Data Protection Report - Norton Rose Fulbright

On September 22, 2015,  the European Court of Justice (“ECJ”) Advocate General issued an advisory Opinion in Case C-362/14 (the “Schrems” case). A key recommendation was for the ECJ to declare the EU/US Safe Harbor Agreement invalid. It remains to be seen whether the ECJ will follow this recommendation. The controversial nature of the Safe Harbor recommendation makes predicting whether the ECJ will follow the Opinion virtually impossible. A possible mitigation of the massive impact on trans-Atlantic trade such a finding would have may be that any invalidity that the ECJ identifies in its ultimate decision is met by the revisions to the Safe Harbor framework that is currently being negotiated.
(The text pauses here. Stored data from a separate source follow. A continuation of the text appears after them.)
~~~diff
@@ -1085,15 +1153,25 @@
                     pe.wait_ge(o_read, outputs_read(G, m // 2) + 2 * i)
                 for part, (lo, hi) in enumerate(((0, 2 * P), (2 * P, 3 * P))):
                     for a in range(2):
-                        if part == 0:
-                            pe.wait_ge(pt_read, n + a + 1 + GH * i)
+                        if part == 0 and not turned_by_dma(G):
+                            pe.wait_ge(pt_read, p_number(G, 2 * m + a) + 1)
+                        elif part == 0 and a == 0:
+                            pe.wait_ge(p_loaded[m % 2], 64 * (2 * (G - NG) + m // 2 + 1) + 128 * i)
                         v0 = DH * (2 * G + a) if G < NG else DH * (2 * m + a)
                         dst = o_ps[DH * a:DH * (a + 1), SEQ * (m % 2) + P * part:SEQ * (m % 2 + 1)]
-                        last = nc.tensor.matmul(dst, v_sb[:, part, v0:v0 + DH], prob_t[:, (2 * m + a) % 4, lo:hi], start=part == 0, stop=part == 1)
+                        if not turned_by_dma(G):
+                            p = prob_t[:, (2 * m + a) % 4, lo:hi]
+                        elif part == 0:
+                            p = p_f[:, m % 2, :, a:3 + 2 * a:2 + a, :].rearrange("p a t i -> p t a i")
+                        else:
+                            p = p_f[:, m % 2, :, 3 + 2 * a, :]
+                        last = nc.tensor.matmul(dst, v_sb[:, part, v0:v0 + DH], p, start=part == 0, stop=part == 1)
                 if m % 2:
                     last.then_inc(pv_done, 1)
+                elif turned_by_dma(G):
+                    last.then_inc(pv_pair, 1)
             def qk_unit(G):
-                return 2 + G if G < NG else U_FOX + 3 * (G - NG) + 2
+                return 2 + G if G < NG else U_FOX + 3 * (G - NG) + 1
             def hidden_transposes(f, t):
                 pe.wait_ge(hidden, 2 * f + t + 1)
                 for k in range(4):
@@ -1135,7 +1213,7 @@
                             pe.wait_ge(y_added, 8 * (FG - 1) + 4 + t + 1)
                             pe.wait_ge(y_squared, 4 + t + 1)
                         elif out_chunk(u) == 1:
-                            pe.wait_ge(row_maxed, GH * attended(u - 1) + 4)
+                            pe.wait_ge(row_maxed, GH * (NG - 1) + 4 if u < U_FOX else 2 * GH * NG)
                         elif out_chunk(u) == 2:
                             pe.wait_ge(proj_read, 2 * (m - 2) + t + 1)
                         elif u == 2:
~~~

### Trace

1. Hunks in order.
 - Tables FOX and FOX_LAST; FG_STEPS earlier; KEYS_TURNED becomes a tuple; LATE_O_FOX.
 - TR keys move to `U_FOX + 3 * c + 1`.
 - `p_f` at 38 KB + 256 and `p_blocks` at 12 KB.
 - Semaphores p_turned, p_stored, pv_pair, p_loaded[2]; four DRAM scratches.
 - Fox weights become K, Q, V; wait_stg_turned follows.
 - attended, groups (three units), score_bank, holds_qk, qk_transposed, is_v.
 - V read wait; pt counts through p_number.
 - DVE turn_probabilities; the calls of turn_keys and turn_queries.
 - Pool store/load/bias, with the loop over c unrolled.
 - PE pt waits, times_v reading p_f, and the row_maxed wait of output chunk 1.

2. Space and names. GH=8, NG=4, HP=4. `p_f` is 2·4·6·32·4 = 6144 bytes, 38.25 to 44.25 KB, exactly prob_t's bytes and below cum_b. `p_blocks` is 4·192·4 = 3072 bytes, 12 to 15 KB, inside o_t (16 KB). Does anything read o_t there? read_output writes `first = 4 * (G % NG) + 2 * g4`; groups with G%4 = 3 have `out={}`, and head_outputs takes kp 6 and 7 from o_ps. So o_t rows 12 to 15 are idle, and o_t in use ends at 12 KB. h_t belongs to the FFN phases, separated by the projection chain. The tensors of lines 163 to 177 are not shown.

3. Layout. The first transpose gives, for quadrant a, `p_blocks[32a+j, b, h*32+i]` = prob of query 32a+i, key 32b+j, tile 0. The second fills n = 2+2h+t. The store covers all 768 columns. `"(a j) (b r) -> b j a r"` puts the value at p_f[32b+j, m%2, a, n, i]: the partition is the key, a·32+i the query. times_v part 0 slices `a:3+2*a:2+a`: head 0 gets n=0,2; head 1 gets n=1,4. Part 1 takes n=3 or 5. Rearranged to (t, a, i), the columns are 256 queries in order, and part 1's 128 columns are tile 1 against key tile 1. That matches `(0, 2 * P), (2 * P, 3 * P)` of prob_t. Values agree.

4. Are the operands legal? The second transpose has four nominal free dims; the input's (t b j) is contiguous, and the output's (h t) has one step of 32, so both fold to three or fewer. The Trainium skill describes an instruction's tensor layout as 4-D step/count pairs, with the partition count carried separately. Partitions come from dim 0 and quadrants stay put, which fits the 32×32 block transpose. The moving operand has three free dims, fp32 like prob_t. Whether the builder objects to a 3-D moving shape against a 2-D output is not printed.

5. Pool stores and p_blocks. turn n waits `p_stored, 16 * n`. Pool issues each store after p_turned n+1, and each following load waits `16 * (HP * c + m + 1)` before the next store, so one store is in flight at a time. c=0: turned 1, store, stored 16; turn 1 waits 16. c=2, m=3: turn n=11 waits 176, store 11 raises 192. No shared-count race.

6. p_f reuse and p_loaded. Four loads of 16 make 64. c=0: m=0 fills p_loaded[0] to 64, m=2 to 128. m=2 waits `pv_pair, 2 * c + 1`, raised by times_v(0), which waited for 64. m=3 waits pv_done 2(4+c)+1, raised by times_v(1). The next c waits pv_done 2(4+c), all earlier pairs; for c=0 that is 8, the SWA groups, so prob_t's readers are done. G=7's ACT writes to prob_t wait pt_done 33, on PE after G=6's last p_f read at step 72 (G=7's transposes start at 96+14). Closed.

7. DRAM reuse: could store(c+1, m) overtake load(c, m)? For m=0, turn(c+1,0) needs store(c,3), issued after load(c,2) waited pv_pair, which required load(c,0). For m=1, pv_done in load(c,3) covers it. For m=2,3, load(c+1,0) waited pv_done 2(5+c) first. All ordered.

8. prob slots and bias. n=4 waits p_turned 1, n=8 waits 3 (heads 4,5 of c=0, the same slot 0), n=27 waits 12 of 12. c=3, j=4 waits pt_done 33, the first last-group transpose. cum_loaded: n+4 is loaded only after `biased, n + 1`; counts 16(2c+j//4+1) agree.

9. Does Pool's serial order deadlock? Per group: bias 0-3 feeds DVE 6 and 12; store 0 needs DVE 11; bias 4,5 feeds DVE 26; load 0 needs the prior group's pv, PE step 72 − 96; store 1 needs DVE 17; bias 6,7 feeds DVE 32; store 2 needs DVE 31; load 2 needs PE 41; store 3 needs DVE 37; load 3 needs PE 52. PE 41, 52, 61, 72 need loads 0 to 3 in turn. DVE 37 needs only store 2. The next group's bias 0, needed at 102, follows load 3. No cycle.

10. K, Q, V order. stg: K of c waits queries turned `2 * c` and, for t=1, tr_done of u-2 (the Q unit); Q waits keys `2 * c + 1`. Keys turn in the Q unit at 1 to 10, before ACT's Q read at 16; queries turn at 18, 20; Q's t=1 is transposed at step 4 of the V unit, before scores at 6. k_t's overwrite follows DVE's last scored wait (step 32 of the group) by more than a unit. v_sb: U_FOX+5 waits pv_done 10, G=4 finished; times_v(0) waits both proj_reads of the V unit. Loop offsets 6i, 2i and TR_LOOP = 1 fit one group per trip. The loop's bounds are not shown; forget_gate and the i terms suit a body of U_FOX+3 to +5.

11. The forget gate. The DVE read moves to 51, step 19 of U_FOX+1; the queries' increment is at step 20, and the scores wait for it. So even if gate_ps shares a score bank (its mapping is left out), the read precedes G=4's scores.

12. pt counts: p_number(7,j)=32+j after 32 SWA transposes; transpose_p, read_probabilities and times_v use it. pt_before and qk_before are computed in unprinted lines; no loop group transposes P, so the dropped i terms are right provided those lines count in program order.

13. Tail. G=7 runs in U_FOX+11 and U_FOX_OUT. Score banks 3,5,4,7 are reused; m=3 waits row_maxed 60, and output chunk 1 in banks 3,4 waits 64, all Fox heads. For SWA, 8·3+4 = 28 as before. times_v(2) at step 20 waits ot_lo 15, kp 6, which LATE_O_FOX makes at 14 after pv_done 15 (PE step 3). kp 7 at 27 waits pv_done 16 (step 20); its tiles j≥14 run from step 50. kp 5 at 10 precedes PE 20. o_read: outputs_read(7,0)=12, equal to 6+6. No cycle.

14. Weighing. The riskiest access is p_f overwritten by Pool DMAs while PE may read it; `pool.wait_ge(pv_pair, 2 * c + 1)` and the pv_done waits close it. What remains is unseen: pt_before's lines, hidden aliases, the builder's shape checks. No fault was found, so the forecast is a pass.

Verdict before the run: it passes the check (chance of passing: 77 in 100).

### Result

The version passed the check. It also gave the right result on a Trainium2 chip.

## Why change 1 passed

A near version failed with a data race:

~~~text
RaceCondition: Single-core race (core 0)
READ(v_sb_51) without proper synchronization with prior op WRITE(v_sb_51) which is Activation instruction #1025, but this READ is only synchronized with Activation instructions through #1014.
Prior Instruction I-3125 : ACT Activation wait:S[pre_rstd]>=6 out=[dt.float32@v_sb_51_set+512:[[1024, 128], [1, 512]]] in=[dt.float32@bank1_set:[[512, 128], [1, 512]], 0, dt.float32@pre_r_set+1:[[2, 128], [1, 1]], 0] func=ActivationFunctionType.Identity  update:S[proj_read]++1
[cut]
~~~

It is likely that the Opinion will encourage the European Commission to harden its stance in the ongoing negotiations with the US, or to delay concluding those negotiations until the ECJ issues a decision in Schrems, so as not to put the updated Safe Harbor Agreement at odds with such a decision.


The Schrems case was initiated by Maximillian Schrems, an Austrian citizen who challenged Facebook’s transfer of his personal data to the US from Ireland under the Safe Harbor Agreement on the basis of allegations – raised by Edward Snowden – of widespread surveillance by US intelligence agencies.

Schrems claimed in the Irish courts (where Facebook is established in the EU) that US laws and practices offer no real protection of personal  data stored in the US against state surveillance.  In particular, Schrems claimed that the US National Security Agency (“NSA”) through the PRISM program obtained unrestricted access to data stored on US-based servers owned and controlled by a number of Internet companies, including Facebook.

Initially, Schrems complained to the Irish Data Protection Commissioner (“DPC”). The DPC refused to investigate the complaint on the basis that it was bound to allow the transfer under a European Commission decision that holds that personal data transferred under the EU/US Safe Harbor regime is adequately protected (Decision 2000/520/EC of 26 July 2000) (“Commission Decision”). Schrems subsequently commenced proceedings in the Irish High Court against the DPC for its refusal to investigate and suspend the data flows. The Irish High Court stayed the proceedings and submitted two questions to the ECJ for preliminary ruling:

First, whether the DPC, in the course of investigating and ruling on a complaint it receives alleging that personal data is being transferred to a third country the laws and practices of which are alleged not to provide for adequate protections for the individual’s personal data, the DPC is absolutely bound by the Commission Decision that the third country’s protections are adequate;

Second, whether the DPC could – or is under an obligation to – conduct its own investigation of the matter in the light of factual developments that have occurred after the Commission Decision was first published.

Advocate General’s Opinion

To the surprise of many, the Opinion recommended the ECJ rule that:

  • An EU data protection authority has the power to:
    1. make its own determination of adequacy, regardless of whether a Commission decision has ruled that the general level of data protection in that country (i.e., in the US for entities certified under to the EU/US Safe Harbor framework) is adequate; and
    2. suspend data flows to such country if the data protection authority determines that the protections are inadequate.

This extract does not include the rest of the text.